**Input records:**
──────
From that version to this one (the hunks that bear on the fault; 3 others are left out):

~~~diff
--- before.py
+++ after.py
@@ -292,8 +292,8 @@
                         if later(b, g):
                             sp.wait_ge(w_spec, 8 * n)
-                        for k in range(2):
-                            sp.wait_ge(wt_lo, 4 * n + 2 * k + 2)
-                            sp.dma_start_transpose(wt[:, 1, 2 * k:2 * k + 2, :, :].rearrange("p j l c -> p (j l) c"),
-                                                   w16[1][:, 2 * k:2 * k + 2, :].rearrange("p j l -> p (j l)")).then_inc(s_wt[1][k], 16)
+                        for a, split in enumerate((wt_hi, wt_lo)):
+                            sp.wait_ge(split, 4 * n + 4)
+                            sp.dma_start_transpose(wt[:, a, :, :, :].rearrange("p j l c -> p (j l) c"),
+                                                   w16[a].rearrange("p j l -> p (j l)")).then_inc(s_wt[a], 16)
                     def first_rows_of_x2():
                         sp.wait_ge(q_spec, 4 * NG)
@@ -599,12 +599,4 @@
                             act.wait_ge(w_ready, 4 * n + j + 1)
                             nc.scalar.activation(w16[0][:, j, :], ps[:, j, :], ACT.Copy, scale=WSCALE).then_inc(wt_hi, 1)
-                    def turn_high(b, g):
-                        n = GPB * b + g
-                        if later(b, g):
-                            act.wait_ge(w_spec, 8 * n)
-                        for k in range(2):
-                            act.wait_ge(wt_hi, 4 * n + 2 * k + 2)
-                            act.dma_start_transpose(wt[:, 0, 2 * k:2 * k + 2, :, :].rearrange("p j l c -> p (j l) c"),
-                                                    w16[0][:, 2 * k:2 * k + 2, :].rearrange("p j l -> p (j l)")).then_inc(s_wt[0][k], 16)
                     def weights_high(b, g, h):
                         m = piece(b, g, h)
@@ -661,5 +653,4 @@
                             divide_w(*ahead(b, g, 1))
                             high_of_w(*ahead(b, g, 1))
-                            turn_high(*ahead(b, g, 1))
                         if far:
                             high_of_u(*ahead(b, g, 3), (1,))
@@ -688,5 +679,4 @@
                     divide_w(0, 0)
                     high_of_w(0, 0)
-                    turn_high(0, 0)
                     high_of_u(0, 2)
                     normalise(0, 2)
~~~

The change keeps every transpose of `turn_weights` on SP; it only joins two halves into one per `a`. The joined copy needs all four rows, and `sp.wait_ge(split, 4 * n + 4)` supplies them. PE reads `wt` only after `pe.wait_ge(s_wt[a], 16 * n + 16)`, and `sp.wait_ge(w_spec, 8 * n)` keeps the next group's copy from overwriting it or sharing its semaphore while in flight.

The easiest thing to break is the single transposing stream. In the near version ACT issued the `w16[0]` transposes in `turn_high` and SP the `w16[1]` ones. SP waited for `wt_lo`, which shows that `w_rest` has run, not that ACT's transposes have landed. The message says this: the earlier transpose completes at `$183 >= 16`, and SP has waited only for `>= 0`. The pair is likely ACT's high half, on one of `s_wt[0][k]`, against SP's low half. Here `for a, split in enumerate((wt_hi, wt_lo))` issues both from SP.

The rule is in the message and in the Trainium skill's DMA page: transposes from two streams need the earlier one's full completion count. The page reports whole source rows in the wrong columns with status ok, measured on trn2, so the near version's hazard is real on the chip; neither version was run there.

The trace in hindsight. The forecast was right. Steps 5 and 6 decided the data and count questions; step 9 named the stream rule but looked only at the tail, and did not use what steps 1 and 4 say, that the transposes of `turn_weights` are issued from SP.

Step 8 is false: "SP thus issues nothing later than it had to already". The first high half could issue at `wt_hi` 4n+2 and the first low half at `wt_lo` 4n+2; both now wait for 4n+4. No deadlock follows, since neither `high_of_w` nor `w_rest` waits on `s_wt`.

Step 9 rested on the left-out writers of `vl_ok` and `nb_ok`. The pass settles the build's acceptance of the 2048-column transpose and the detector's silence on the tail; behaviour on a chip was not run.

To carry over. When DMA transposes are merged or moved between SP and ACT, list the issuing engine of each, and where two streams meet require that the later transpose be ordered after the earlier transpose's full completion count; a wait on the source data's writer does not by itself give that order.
──────
**Exercise requirements:**
Retype the entries word for word.

**Response below:**
From that version to this one (the hunks that bear on the fault; 3 others are left out):

~~~diff
--- before.py
+++ after.py
@@ -292,8 +292,8 @@
                         if later(b, g):
                             sp.wait_ge(w_spec, 8 * n)
-                        for k in range(2):
-                            sp.wait_ge(wt_lo, 4 * n + 2 * k + 2)
-                            sp.dma_start_transpose(wt[:, 1, 2 * k:2 * k + 2, :, :].rearrange("p j l c -> p (j l) c"),
-                                                   w16[1][:, 2 * k:2 * k + 2, :].rearrange("p j l -> p (j l)")).then_inc(s_wt[1][k], 16)
+                        for a, split in enumerate((wt_hi, wt_lo)):
+                            sp.wait_ge(split, 4 * n + 4)
+                            sp.dma_start_transpose(wt[:, a, :, :, :].rearrange("p j l c -> p (j l) c"),
+                                                   w16[a].rearrange("p j l -> p (j l)")).then_inc(s_wt[a], 16)
                     def first_rows_of_x2():
                         sp.wait_ge(q_spec, 4 * NG)
@@ -599,12 +599,4 @@
                             act.wait_ge(w_ready, 4 * n + j + 1)
                             nc.scalar.activation(w16[0][:, j, :], ps[:, j, :], ACT.Copy, scale=WSCALE).then_inc(wt_hi, 1)
-                    def turn_high(b, g):
-                        n = GPB * b + g
-                        if later(b, g):
-                            act.wait_ge(w_spec, 8 * n)
-                        for k in range(2):
-                            act.wait_ge(wt_hi, 4 * n + 2 * k + 2)
-                            act.dma_start_transpose(wt[:, 0, 2 * k:2 * k + 2, :, :].rearrange("p j l c -> p (j l) c"),
-                                                    w16[0][:, 2 * k:2 * k + 2, :].rearrange("p j l -> p (j l)")).then_inc(s_wt[0][k], 16)
                     def weights_high(b, g, h):
                         m = piece(b, g, h)
@@ -661,5 +653,4 @@
                             divide_w(*ahead(b, g, 1))
                             high_of_w(*ahead(b, g, 1))
-                            turn_high(*ahead(b, g, 1))
                         if far:
                             high_of_u(*ahead(b, g, 3), (1,))
@@ -688,5 +679,4 @@
                     divide_w(0, 0)
                     high_of_w(0, 0)
-                    turn_high(0, 0)
                     high_of_u(0, 2)
                     normalise(0, 2)
~~~

The change keeps every transpose of `turn_weights` on SP; it only joins two halves into one per `a`. The joined copy needs all four rows, and `sp.wait_ge(split, 4 * n + 4)` supplies them. PE reads `wt` only after `pe.wait_ge(s_wt[a], 16 * n + 16)`, and `sp.wait_ge(w_spec, 8 * n)` keeps the next group's copy from overwriting it or sharing its semaphore while in flight.

The easiest thing to break is the single transposing stream. In the near version ACT issued the `w16[0]` transposes in `turn_high` and SP the `w16[1]` ones. SP waited for `wt_lo`, which shows that `w_rest` has run, not that ACT's transposes have landed. The message says this: the earlier transpose completes at `$183 >= 16`, and SP has waited only for `>= 0`. The pair is likely ACT's high half, on one of `s_wt[0][k]`, against SP's low half. Here `for a, split in enumerate((wt_hi, wt_lo))` issues both from SP.

The rule is in the message and in the Trainium skill's DMA page: transposes from two streams need the earlier one's full completion count. The page reports whole source rows in the wrong columns with status ok, measured on trn2, so the near version's hazard is real on the chip; neither version was run there.

The trace in hindsight. The forecast was right. Steps 5 and 6 decided the data and count questions; step 9 named the stream rule but looked only at the tail, and did not use what steps 1 and 4 say, that the transposes of `turn_weights` are issued from SP.

Step 8 is false: "SP thus issues nothing later than it had to already". The first high half could issue at `wt_hi` 4n+2 and the first low half at `wt_lo` 4n+2; both now wait for 4n+4. No deadlock follows, since neither `high_of_w` nor `w_rest` waits on `s_wt`.

Step 9 rested on the left-out writers of `vl_ok` and `nb_ok`. The pass settles the build's acceptance of the 2048-column transpose and the detector's silence on the tail; behaviour on a chip was not run.

To carry over. When DMA transposes are merged or moved between SP and ACT, list the issuing engine of each, and where two streams meet require that the later transpose be ordered after the earlier transpose's full completion count; a wait on the source data's writer does not by itself give that order.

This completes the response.